Let
- $d\in\mathbb N$
- $\Omega\subseteq\mathbb R^d$ be open
- $\mathcal D(\Omega):=C_c^\infty(\Omega)$ and $$\mathfrak D(\Omega):=\left\{\Phi\in\mathcal D(\Omega)^d:\nabla\cdot\Phi=0\right\}$$
In a paper, I've found the following theorem: Let $f\in\mathcal D'(\Omega)^d$ $\Rightarrow$ $$\left.f\right|_{\mathfrak D(\Omega)}=0\;\Leftrightarrow\;\exists p\in\mathcal D'(\Omega):f=\nabla p\;.\tag 1$$ This statement can be found in various books related to the study of the Navier-Stokes equations.
However, $(1)$ is obviously nonsense, cause by definition $f$ is a mapping $\mathcal D(\Omega)\to\mathbb R^d$ and the elements of $\mathfrak D(\Omega)$ are elements of $\mathcal D(\Omega)^d$, i.e. $\left.f\right|_{\mathfrak D(\Omega)}$ is an undefined symbol sequence.

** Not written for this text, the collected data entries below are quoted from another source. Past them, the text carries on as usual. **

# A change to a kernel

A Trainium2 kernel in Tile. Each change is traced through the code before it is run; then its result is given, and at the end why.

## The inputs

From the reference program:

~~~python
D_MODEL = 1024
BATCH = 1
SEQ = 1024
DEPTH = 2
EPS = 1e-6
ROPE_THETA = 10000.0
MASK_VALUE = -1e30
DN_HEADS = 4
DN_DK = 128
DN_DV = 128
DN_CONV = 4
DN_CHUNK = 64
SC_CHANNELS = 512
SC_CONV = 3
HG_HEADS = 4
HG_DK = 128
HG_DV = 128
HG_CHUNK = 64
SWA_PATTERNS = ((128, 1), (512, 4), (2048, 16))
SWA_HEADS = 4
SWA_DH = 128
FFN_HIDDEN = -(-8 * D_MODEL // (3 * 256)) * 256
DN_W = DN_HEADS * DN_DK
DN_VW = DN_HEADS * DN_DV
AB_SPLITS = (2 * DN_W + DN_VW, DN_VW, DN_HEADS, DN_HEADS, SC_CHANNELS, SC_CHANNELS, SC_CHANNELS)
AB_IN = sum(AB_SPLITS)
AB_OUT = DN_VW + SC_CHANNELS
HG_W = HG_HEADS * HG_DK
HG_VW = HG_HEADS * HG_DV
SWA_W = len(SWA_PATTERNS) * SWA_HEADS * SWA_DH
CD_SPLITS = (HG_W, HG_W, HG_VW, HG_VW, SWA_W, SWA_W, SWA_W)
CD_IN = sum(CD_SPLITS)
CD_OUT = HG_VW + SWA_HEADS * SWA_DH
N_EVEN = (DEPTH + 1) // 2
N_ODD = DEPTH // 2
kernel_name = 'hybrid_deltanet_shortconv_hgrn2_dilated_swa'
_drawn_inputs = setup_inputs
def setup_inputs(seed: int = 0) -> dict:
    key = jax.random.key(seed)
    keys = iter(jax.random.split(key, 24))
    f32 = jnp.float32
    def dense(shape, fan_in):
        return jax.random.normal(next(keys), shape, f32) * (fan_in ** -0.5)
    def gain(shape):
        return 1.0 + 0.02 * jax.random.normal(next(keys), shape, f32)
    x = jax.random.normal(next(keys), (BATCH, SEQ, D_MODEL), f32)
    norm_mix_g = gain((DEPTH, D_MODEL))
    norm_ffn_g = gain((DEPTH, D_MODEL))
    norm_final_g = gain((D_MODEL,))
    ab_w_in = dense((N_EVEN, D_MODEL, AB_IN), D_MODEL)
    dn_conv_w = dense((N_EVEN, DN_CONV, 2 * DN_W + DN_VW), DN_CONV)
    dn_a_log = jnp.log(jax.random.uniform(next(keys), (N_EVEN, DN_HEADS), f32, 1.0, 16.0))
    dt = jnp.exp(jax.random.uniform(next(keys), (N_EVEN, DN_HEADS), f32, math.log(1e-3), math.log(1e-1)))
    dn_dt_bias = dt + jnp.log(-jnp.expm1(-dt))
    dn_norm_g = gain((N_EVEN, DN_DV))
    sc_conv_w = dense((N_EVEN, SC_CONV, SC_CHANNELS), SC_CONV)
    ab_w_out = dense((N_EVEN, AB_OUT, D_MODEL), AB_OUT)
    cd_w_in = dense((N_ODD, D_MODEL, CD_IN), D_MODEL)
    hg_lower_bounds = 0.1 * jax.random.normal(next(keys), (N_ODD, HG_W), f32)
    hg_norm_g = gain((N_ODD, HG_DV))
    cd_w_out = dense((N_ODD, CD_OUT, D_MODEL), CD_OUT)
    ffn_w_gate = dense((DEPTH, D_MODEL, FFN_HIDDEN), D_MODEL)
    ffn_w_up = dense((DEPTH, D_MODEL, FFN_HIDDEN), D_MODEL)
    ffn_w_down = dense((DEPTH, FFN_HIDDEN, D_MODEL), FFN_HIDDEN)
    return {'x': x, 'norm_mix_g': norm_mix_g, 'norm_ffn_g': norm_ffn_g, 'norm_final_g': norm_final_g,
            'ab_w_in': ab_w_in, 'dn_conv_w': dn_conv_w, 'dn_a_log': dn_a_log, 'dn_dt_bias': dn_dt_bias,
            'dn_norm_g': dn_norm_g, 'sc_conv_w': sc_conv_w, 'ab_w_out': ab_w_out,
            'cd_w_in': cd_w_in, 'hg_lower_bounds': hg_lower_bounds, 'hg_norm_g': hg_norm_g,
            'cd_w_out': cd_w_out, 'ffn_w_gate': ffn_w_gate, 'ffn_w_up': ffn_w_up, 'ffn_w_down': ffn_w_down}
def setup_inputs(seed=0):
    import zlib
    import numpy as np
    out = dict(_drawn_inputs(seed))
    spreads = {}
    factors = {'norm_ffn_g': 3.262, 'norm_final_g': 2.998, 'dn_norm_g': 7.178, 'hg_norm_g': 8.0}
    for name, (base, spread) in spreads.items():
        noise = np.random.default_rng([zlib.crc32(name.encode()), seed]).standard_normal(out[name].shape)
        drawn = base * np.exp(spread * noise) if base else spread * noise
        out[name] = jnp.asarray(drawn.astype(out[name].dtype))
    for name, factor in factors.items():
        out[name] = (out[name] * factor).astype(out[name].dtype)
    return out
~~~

So, at a first glance I thought they possibly mean $\left(\mathcal D(\Omega)^d\right)'$ instead of $\mathcal D'(\Omega)^d$. However, they write $f=(f_1,\ldots,f_d)$ in the paper (what suggests that $f$ is an $\mathbb R^d$-valued mapping) and by definition $\nabla p$ is a mapping $\mathcal D(\Omega)^d\to\mathbb R$.
So, my question is: How do I need to interpret this theorem?